El pasado 11 presentaba Paco Morán Cruz, conocido pintor local,
dieciocho de sus paisajes en la Sala de usos culturales del Gran Casino
de Badajoz. Cuadros que forman parte de la colección titulada
"Extremadura esencial". Y allí que nos dimos cita casi un centenar de
personas, entre un montón de amigos y admiradoras, pintores, escritores y otros artistas de estos
pagos, además de representantes del Ayuntamiento, la Diputación y la
Asamblea de Extremadura. Entre los que cito a Consuelo Rodríguez,
concejala de Cultura, Paco Muñoz, por la Diputación, Antonio Ávila, de Medio Ambiente, la
diputada Cristina Herrera y el exconcejal Alejandro R. del Molino,
entre otros. Sin que faltara Yoli, la media naranja de Paco, cámara en
ristre. Y, entre la gente guapa, la famosísima Rosa Morena, la cantaora
nacida en Badajoz y consagrada hace algunas décadas, ya retirada, pero
que conserva intacta su atractiva belleza.
Presentó el acto el serio
y circunspecto José Antonio Carretero, baranda cultural del Gran
Casino, que aprovecharía para recordar a la selecta concurrencia que se
cumplían con esta Exposición 30 meses ininterrumpidos de actividad, dos
años y medio, vamos, habiendo pasado por esta Sala 56 artistas de la
más diversa procedencia, además de Badajoz, de Cáceres, Sevilla,
Murcia, Valencia, Madrid, La Coruña y el Portugal cercano. Que dieron
buen juego: 24 exposiciones individuales y 4 colectivas. Calculándose
"más de 100.000 personas que han recreado su espíritu solazándose con
las obras expuestas". Carretero dixit.
Sala muy demandada, por cierto, pues, según sus propias palabras,
"tenemos cubierto al completo los años 2.008 y 2.009". ¿Será posible?
A
continuación intervinieron dos damas, que presentarían al autor y su
obra.
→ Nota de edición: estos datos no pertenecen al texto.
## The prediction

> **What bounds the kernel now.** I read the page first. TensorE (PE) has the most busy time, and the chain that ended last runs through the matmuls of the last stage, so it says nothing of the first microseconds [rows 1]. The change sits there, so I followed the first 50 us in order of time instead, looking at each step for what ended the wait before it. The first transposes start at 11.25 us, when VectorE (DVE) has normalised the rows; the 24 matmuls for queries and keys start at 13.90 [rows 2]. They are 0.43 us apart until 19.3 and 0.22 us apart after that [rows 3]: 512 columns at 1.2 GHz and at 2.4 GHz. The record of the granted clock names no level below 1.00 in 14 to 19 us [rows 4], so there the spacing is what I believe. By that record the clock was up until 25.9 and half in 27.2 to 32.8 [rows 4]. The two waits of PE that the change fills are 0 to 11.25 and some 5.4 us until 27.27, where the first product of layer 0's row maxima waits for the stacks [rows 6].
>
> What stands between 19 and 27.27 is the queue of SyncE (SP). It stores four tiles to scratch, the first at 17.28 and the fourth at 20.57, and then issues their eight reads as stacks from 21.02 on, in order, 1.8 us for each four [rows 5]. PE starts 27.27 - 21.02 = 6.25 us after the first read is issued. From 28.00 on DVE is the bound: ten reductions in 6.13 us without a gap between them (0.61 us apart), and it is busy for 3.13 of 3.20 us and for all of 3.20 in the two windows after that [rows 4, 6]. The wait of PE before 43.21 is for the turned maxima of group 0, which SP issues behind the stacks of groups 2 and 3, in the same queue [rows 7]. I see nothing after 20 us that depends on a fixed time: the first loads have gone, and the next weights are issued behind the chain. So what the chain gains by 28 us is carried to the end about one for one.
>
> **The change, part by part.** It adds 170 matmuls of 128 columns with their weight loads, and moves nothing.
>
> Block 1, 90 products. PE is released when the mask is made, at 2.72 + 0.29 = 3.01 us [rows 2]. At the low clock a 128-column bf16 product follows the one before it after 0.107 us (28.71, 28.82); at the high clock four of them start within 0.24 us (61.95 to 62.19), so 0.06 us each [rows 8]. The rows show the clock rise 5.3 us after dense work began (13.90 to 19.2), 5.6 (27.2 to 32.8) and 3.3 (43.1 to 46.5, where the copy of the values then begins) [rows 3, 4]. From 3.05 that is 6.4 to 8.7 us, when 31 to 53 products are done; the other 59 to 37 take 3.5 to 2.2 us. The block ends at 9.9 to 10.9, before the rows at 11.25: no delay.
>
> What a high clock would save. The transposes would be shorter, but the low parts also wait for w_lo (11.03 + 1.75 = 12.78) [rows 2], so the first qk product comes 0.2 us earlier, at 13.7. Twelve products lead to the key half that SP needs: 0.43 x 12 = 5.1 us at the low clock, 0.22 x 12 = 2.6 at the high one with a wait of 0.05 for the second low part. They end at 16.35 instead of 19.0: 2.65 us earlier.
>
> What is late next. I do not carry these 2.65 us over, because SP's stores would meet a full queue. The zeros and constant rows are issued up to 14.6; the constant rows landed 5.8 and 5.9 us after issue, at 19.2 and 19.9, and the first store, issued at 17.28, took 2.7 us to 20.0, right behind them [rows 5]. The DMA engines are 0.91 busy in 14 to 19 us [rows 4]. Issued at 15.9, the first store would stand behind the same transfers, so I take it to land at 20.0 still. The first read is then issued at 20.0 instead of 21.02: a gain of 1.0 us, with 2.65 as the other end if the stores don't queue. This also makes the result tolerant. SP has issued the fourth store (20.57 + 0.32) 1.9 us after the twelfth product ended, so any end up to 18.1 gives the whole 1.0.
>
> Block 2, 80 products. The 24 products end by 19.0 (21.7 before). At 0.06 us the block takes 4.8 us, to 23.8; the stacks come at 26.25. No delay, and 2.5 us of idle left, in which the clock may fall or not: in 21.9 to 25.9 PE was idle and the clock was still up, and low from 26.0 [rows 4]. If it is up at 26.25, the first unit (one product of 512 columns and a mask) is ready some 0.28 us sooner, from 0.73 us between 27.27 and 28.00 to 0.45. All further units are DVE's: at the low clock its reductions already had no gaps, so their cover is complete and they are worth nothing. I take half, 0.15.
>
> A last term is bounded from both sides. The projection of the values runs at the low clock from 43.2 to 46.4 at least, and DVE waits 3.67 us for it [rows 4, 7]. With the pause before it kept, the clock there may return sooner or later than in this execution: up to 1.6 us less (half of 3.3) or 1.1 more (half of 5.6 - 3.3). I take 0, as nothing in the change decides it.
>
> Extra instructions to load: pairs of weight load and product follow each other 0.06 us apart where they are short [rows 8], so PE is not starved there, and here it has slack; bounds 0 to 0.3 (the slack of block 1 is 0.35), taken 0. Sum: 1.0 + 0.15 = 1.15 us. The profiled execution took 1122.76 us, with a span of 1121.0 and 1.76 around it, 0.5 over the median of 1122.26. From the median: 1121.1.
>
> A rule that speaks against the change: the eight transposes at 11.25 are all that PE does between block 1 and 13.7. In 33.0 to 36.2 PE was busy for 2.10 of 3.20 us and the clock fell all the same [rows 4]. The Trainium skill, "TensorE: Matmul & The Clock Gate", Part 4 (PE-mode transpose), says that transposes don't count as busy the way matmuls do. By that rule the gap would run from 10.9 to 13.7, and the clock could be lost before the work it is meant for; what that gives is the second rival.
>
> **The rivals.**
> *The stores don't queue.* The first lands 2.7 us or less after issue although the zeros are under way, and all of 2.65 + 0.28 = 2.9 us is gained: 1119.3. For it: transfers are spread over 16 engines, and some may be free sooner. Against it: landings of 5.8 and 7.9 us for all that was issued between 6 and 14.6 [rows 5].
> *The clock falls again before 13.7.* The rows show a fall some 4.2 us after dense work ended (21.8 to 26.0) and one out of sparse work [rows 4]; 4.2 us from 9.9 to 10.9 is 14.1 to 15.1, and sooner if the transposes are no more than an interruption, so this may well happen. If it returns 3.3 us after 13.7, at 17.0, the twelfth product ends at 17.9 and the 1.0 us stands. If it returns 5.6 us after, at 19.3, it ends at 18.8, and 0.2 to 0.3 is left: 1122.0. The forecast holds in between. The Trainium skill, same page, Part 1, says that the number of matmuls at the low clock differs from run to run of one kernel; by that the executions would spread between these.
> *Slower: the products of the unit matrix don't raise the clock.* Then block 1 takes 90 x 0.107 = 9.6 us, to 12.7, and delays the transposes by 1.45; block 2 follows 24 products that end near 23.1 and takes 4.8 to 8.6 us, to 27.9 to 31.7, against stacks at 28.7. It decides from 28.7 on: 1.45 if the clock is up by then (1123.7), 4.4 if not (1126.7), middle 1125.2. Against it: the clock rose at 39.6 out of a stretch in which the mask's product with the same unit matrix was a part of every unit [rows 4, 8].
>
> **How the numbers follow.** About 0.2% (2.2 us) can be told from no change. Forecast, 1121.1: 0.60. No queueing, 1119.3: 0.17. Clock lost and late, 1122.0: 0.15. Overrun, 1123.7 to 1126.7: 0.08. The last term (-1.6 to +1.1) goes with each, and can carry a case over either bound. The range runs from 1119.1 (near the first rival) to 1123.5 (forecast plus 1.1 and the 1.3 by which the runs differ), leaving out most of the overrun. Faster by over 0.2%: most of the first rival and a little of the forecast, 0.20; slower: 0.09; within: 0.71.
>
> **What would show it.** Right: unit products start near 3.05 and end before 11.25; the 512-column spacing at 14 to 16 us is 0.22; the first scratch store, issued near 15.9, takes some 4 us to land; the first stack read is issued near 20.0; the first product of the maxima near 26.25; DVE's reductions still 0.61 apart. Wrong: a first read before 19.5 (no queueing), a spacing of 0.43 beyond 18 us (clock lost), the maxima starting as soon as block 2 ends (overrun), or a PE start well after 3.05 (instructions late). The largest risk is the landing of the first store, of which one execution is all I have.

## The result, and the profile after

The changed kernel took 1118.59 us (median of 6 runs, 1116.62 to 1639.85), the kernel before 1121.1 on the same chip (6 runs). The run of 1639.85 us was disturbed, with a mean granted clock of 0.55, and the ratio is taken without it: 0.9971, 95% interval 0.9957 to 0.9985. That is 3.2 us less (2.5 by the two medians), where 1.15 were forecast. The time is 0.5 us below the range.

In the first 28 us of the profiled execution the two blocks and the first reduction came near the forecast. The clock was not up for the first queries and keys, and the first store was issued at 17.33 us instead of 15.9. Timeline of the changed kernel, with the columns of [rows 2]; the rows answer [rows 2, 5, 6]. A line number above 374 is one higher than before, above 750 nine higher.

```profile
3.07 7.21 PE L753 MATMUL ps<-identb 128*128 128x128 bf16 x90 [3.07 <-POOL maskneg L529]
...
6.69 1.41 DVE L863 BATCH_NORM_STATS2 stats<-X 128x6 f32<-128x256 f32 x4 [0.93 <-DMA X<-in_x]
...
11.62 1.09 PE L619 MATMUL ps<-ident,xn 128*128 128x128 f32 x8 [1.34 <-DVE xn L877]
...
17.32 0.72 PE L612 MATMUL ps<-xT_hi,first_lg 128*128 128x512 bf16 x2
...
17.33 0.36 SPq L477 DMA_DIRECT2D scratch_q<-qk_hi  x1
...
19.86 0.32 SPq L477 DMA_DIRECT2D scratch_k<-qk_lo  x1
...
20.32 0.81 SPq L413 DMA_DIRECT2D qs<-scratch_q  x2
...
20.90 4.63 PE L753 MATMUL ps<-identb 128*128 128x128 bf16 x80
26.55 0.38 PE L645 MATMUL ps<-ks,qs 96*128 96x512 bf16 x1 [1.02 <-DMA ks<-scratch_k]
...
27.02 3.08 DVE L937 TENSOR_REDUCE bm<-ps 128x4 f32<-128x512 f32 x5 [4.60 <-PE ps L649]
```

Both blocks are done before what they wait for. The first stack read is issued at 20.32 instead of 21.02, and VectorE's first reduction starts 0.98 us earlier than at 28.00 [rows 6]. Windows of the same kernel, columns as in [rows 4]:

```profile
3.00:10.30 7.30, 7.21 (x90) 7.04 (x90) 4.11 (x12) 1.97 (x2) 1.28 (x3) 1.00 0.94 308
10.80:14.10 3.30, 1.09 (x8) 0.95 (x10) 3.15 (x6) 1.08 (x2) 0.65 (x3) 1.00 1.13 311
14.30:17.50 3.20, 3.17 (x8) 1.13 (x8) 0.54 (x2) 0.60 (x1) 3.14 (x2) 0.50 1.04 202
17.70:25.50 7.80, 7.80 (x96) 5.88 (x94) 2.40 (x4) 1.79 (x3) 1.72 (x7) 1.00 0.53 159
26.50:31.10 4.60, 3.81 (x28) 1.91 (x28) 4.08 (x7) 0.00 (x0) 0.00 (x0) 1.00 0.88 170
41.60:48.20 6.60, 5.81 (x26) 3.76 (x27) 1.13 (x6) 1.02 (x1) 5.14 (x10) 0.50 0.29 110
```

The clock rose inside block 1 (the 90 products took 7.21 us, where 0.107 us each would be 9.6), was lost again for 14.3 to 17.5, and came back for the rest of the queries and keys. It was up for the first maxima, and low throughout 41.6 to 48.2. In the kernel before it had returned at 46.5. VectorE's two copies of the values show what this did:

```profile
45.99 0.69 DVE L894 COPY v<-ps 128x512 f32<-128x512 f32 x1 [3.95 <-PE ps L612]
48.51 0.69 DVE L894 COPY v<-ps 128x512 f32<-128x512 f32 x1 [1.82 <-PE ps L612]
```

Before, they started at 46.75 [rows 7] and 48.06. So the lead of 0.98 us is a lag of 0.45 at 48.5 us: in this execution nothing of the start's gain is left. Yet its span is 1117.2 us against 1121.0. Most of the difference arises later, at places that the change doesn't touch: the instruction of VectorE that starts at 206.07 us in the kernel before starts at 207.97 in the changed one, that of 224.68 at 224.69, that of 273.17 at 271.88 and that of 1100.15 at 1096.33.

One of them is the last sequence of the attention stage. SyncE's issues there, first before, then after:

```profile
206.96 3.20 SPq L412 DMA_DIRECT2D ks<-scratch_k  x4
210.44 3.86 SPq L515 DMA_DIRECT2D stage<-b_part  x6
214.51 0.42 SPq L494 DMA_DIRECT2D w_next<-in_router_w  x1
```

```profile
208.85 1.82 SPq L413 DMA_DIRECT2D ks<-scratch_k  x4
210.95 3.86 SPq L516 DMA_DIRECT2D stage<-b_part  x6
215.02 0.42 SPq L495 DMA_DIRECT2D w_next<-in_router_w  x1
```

Primero fue la conocida locutora de RNE, María José Hernández
García, y, después, la experta y conservadora del Museo de Bellas
Artes, Lourdes
Román Aragón, que dijeron cosas amables y rebonitas del tal Morán,
quien, por cierto, iba ataviado con la típica capa española. Y digo yo:
¿qué gancho tendrá este Morán, que les dará, que acuden dos madamas de
buen ver a presentarle? No como otros, que tiran de académicos y
personas aburridas y con barba.
Después
intervendría el susodicho que, visto lo visto, ya con todo el pescado vendido, dio
las gracias en media docena de ocasiones, por lo menos. Y tuvo un detallazo que le
honraría: entregó un ramo de flores a Yoli, su joven esposa.
El beso y
el abrazo fue inmortalizado por las cámaras de los asistentes, en
especial por la del popular Juan Carlos Vidarte, y los aplausos
arreciaron
EL GUATEQUE
Después, la gente se dedicó a
visitar atentamente la Exposición y a formar corrillos, con el tal Morán más contento que unas castañuelas. Y los 18
monotipos, monotemáticos --el campo extremeño, desnudo, esquemático,
sin la presencia humana-- me parecieron que se trataba de un sólo
cuadro. Con 18 vistas, donde aparecían encinas, vallados, sembrados,
piedras y mojones, cercas y rastrojos, caminos y porteras... Muy en la
línea del gran Godofredo Ortega Muñoz, uno de sus maestros preferidos
Y hablando de la cotización moraniana, los precios de los cuadros oscilaban esta vez entre los 1.200 y los 1.500 machacantes.
Al
final fue servido un cóctel, con pinchos de diseño de Javier Correa, el
nuevo jefazo de cocina del restaurante, sirviéndose un vino nuevo por
estos pagos, un tinto Finca la Estacada, añada 2004, un vinodelatierradecastilla de Tarancón (Cuenca), uvas tempranillo, cabernet, merlot, syrah y mazuelo, con 18 meses en barrica.
El
buen ambiente marcaría la velada, en tanto de los televisores cercanos
llegaban los gritos eufóricos por los goles del Madrid al Lazio
italiano, en su partido de la Champions.
Para finalizar, decir que la Exposición estará abierta hasta el 28 de este mismo mes, día de los Santos Inocentes.